# [WHAT TO DO]
When a line of the records below contains the string "update", copy that whole line.

# [DATA SHOWN]
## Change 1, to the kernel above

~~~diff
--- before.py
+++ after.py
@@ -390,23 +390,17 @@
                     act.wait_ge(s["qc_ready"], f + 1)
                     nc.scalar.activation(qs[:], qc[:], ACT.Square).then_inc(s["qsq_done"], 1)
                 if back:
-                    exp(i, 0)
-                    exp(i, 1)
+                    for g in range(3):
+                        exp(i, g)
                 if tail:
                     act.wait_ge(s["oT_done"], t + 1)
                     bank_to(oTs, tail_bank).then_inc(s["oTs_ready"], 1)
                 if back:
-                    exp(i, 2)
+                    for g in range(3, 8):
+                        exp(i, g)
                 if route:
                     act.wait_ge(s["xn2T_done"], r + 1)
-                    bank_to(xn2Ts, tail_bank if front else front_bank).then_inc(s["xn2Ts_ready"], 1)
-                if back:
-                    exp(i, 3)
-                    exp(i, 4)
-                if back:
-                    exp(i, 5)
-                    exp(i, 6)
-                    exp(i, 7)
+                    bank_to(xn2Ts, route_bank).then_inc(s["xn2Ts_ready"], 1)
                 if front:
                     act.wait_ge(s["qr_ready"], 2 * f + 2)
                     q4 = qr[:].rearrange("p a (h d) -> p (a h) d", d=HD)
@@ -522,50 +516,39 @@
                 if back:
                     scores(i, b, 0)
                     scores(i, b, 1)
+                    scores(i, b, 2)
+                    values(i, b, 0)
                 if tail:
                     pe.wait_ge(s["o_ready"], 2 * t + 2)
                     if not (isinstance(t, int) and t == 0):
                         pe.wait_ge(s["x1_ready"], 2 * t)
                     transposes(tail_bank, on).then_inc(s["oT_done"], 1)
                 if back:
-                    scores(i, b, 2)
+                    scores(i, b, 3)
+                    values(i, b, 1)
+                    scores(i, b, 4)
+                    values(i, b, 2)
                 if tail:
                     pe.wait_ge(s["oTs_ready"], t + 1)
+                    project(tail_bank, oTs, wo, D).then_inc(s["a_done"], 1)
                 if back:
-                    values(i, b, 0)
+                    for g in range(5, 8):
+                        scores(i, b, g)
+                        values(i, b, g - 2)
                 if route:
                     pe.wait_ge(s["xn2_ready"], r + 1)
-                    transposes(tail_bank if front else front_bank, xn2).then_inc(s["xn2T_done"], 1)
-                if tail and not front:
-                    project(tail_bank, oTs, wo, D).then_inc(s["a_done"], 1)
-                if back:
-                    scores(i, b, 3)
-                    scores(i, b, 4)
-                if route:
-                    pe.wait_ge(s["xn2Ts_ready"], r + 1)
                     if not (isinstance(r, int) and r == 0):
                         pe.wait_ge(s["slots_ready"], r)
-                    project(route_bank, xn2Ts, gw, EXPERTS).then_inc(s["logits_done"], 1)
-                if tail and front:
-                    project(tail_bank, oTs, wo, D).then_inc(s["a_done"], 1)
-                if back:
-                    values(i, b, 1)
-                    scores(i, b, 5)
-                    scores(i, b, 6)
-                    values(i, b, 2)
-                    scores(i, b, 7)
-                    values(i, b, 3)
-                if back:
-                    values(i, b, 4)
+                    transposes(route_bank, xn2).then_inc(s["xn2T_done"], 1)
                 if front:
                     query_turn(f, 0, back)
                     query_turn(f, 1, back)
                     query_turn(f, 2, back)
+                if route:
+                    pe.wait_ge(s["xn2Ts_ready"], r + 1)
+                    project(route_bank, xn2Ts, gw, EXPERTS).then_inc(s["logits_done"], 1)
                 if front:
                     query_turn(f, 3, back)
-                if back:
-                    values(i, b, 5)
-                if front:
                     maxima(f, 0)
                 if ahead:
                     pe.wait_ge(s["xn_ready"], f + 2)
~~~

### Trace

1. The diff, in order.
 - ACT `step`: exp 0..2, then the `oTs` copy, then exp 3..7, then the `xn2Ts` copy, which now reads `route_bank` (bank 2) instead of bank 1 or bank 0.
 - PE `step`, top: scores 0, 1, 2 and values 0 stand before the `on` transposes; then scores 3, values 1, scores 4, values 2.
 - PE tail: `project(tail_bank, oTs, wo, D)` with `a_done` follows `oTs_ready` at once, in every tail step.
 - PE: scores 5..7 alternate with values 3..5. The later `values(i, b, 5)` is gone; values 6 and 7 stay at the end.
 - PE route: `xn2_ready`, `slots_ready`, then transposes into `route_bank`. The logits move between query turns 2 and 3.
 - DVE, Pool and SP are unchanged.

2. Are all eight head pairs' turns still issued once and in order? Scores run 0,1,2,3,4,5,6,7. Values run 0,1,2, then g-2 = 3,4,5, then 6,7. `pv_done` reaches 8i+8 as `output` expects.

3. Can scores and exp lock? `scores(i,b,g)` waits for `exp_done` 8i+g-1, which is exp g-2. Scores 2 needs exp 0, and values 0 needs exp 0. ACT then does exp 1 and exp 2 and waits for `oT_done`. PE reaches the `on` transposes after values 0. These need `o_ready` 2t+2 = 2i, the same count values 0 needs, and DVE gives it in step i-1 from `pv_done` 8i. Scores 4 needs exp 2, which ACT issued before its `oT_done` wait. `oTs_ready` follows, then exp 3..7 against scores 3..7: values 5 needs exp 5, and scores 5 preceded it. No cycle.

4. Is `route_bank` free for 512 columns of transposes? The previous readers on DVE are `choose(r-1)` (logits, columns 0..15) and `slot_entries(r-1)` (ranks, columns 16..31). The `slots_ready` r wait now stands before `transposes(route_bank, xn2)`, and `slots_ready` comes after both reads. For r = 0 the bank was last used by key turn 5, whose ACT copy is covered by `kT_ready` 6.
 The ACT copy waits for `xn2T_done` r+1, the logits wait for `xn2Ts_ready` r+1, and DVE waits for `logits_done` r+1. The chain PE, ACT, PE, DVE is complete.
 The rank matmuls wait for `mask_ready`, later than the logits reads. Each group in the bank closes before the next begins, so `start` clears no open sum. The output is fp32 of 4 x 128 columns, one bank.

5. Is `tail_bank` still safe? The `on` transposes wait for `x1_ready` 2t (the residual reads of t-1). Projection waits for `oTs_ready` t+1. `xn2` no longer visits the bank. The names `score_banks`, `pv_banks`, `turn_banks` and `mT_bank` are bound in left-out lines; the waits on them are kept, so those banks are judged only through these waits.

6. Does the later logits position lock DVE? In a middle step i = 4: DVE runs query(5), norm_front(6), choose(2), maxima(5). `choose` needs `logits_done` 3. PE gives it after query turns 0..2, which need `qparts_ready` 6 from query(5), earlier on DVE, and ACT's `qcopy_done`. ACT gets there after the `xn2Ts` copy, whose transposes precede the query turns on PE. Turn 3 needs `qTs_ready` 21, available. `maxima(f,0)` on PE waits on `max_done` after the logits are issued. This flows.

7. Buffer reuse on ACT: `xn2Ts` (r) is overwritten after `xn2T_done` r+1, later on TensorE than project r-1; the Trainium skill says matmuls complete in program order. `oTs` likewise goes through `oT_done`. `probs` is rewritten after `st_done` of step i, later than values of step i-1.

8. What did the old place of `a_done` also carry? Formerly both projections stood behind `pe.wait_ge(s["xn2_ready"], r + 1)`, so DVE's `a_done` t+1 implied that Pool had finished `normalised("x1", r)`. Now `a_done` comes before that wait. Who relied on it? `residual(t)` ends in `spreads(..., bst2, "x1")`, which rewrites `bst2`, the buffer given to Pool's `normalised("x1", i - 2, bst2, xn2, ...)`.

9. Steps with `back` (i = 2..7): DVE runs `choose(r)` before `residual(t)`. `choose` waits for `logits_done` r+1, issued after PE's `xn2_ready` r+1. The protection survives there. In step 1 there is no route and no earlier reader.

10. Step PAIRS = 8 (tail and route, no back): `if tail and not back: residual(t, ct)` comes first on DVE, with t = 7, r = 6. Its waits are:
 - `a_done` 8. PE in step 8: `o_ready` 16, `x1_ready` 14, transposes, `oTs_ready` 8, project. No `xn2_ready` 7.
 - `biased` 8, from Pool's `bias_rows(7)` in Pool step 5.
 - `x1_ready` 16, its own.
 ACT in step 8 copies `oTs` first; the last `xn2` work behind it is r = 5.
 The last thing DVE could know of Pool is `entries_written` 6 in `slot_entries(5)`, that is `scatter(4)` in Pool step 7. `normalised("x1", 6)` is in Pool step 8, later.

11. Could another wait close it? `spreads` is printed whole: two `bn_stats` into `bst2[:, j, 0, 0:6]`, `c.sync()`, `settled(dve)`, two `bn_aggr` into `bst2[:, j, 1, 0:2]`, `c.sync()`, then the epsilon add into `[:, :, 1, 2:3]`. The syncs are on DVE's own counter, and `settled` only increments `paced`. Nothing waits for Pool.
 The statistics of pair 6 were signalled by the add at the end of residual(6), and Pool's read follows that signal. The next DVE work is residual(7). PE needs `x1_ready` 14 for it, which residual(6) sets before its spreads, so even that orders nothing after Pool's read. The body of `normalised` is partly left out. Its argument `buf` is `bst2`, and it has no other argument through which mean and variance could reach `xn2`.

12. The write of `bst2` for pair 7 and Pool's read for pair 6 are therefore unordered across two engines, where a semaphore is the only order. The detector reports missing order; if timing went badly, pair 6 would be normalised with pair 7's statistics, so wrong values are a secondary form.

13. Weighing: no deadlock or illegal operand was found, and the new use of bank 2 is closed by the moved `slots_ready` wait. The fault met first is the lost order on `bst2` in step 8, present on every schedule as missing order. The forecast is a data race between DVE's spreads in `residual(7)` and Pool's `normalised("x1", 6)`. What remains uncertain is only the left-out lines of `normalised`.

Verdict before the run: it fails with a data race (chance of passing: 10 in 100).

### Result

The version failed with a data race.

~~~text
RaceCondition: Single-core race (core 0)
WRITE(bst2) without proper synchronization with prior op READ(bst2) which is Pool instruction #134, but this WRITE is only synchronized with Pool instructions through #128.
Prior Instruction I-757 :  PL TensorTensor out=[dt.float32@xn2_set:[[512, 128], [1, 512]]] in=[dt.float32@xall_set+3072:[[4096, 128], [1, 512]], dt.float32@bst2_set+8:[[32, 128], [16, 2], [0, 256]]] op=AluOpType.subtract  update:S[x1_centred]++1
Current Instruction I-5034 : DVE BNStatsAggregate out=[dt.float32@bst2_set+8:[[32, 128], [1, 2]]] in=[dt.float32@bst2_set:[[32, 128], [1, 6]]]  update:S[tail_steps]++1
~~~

# [RESPONSE]
Prior Instruction I-757 :  PL TensorTensor out=[dt.float32@xn2_set:[[512, 128], [1, 512]]] in=[dt.float32@xall_set+3072:[[4096, 128], [1, 512]], dt.float32@bst2_set+8:[[32, 128], [16, 2], [0, 256]]] op=AluOpType.subtract  update:S[x1_centred]++1
Current Instruction I-5034 : DVE BNStatsAggregate out=[dt.float32@bst2_set+8:[[32, 128], [1, 2]]] in=[dt.float32@bst2_set:[[32, 128], [1, 6]]]  update:S[tail_steps]++1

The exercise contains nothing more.